The required output is all lines below that contain the word "sqrt".

Record extracts:
<<<<
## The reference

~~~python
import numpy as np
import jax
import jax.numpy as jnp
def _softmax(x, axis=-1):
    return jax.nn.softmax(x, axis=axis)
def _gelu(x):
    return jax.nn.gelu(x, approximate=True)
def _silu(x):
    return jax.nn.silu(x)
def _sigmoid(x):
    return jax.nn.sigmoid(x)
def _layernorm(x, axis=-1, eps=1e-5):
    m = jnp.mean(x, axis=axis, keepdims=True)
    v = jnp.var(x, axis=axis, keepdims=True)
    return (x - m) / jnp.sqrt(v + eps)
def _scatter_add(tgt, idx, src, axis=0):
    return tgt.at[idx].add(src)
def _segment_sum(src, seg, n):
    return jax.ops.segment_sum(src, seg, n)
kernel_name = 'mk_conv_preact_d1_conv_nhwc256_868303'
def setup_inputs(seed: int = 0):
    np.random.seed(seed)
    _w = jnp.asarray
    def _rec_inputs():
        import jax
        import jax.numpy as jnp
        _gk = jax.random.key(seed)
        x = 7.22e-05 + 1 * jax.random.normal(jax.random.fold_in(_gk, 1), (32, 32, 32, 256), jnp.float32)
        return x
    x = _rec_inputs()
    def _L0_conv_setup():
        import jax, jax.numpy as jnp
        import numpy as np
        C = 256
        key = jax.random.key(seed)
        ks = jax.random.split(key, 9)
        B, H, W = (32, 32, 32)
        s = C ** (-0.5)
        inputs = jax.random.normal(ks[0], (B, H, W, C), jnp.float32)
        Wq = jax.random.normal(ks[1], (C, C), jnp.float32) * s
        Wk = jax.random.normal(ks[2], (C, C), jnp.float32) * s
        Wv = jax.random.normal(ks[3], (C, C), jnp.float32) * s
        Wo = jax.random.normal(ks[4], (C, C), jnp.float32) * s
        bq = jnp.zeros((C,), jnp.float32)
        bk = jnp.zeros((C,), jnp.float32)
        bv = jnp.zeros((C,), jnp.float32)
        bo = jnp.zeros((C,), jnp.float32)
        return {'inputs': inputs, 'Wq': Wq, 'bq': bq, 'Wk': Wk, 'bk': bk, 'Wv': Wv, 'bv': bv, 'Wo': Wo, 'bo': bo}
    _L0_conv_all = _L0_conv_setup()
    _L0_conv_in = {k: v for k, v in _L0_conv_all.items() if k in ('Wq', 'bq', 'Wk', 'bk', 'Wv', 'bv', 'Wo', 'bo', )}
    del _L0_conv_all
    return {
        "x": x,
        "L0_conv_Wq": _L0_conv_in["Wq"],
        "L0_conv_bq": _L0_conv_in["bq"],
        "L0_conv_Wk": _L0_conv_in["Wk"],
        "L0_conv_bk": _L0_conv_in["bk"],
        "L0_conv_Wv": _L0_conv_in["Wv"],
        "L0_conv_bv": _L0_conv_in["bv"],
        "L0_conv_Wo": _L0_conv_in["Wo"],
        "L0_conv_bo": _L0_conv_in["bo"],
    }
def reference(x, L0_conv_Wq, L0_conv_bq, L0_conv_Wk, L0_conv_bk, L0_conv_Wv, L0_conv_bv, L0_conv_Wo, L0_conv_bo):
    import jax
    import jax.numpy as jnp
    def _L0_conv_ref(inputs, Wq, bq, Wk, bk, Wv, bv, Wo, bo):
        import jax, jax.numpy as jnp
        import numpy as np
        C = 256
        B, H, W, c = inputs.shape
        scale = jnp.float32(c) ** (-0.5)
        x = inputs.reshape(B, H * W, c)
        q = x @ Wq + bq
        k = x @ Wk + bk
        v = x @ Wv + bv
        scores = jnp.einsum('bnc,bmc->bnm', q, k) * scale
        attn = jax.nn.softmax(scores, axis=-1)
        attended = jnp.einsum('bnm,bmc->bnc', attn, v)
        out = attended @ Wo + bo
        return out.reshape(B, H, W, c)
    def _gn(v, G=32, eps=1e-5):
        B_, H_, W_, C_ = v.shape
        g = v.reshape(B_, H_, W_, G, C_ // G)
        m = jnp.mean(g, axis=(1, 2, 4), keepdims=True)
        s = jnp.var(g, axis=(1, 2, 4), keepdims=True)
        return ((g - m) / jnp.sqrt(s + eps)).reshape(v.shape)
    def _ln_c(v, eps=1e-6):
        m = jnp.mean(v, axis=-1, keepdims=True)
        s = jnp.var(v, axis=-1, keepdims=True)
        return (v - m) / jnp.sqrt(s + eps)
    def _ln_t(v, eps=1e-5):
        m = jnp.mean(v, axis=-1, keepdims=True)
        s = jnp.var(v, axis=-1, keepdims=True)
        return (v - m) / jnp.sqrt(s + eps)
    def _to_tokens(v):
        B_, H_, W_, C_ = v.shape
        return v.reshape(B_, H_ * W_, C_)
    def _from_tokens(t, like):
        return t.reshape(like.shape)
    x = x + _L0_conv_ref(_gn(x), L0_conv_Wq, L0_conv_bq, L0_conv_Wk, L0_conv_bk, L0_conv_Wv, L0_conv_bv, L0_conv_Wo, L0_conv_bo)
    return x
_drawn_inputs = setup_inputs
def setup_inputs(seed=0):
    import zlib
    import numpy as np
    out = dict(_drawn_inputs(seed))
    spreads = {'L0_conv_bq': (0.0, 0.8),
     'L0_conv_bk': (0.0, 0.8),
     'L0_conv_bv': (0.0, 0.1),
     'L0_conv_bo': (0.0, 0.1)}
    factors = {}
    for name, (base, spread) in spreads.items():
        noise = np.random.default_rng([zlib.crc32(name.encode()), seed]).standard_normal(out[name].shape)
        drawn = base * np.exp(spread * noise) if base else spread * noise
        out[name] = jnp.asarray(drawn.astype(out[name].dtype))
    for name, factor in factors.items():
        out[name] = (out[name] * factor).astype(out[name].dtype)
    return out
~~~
>>>>
Expected output:
    return (x - m) / jnp.sqrt(v + eps)
        return ((g - m) / jnp.sqrt(s + eps)).reshape(v.shape)
        return (v - m) / jnp.sqrt(s + eps)
        return (v - m) / jnp.sqrt(s + eps)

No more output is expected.